- Nationality: French
Motorcycle racing career statistics
Grand Prix motorcycle racing
| Active years | 1989–1997 |
| Team(s) | Honda, Aprilia, Yamaha |
| Starts | Wins | Podiums | Poles | F. laps | Points |
| 98 |  |  |  |  |  |

= Frédéric Protat =

French motorcycle racer (born 1966)

Frédéric Protat (born 17 July 1966) is a French former professional motorcycle racer. He was the 1991 250cc French superbike champion.

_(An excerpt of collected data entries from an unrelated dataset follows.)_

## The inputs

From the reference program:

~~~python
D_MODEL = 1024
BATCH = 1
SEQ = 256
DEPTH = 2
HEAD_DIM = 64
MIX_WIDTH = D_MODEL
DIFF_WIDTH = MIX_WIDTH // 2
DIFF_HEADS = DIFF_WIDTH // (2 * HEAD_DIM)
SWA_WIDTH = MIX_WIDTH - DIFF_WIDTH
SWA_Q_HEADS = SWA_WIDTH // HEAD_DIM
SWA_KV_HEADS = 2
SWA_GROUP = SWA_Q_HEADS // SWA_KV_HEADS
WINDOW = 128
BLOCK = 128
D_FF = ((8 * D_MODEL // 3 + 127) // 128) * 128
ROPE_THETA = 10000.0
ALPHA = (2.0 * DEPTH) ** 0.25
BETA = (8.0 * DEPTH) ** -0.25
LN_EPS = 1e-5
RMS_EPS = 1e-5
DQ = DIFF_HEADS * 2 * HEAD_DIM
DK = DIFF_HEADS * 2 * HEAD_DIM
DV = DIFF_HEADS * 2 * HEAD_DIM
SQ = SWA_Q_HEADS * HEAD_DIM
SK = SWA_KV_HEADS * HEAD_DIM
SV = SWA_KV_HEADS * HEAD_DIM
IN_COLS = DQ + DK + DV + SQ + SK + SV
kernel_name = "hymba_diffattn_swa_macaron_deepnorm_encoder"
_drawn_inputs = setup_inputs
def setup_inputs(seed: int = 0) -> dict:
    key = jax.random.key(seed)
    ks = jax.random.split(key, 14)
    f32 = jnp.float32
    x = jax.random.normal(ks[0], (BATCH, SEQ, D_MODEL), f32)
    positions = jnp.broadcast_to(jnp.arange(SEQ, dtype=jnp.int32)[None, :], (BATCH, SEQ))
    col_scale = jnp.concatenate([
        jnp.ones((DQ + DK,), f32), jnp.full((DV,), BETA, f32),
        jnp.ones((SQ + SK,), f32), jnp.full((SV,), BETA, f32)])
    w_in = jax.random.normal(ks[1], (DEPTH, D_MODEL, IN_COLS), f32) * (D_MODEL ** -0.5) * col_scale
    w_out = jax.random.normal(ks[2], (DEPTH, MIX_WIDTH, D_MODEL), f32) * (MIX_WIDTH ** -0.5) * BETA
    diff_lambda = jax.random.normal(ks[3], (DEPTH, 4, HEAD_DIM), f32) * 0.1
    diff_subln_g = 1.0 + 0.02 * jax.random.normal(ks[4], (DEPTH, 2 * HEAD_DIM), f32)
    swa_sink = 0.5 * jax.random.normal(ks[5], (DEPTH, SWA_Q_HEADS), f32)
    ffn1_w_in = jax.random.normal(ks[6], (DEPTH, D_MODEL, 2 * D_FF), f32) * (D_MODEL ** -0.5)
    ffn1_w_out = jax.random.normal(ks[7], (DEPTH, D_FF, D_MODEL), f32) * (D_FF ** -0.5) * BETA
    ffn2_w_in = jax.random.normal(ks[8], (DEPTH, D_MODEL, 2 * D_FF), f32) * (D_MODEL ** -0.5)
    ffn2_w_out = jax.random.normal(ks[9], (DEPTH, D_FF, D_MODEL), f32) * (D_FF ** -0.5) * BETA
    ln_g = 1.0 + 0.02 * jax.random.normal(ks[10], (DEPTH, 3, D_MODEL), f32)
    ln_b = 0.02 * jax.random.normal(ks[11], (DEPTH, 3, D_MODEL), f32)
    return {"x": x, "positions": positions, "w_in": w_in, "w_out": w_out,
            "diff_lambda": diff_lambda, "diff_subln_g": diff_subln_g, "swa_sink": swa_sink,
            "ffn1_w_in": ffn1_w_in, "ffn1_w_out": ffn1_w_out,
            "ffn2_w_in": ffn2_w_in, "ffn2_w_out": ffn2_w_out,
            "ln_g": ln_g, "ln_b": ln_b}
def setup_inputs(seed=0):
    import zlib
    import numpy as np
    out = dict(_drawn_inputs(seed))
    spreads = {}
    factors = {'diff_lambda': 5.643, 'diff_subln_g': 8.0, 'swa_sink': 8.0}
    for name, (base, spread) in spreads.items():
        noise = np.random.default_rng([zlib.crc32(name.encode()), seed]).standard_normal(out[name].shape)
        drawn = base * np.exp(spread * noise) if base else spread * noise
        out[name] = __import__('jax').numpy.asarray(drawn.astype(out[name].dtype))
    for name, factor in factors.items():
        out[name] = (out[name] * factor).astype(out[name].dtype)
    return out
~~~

Born in Bron, Protat began his career in Grand Prix motorcycle racing in the 1989 season riding an Aprilia in the 250cc class at the 1989 French motorcycle Grand Prix. He later participated with Aprilia again in 1991 in the 250 cc class. Between 1992 and 1994, he took part in championships sometimes with Honda, and sometimes with Aprilia.

1995 saw Protat move up to the 500cc class riding an ROC Yamaha. In 1996, he was the highest ranking privateer in the 500cc class, finishing the season in 15th place. Protat's final season in the 500cc class was in 1997 riding a Honda.

Protat scored 12 points in the 250cc Grand Prix class and 41 points in 500cc category.

In 1998 and 1999, Protat participated in the World Superbike Championship for Ducati.

In 1999, Protat was vice champion of France on a Ducati superbike.

In 2000 and 2001, Protat won the French Superbike Championship on a Ducati Superbike.

In 2002, Protat was vice champion of France on Ducati.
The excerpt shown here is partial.